---------- Material shown

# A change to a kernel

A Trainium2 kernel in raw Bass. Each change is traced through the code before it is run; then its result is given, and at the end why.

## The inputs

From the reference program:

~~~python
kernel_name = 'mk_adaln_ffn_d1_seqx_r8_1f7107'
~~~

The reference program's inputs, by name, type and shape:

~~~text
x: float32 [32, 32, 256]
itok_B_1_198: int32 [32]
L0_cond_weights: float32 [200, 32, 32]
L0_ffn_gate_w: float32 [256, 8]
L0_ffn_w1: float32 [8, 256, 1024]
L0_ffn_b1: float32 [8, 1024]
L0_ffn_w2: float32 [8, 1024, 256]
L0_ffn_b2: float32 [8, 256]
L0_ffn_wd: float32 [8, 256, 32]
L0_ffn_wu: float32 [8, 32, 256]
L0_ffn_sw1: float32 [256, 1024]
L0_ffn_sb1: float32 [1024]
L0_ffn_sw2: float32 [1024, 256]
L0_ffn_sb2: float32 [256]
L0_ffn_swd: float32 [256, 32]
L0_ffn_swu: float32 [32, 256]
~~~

--------------------

Exactly as shown, give every record again.

Reply to the exercise »
# A change to a kernel

A Trainium2 kernel in raw Bass. Each change is traced through the code before it is run; then its result is given, and at the end why.

## The inputs

From the reference program:

~~~python
kernel_name = 'mk_adaln_ffn_d1_seqx_r8_1f7107'
~~~

The reference program's inputs, by name, type and shape:

~~~text
x: float32 [32, 32, 256]
itok_B_1_198: int32 [32]
L0_cond_weights: float32 [200, 32, 32]
L0_ffn_gate_w: float32 [256, 8]
L0_ffn_w1: float32 [8, 256, 1024]
L0_ffn_b1: float32 [8, 1024]
L0_ffn_w2: float32 [8, 1024, 256]
L0_ffn_b2: float32 [8, 256]
L0_ffn_wd: float32 [8, 256, 32]
L0_ffn_wu: float32 [8, 32, 256]
L0_ffn_sw1: float32 [256, 1024]
L0_ffn_sb1: float32 [1024]
L0_ffn_sw2: float32 [1024, 256]
L0_ffn_sb2: float32 [256]
L0_ffn_swd: float32 [256, 32]
L0_ffn_swu: float32 [32, 256]
~~~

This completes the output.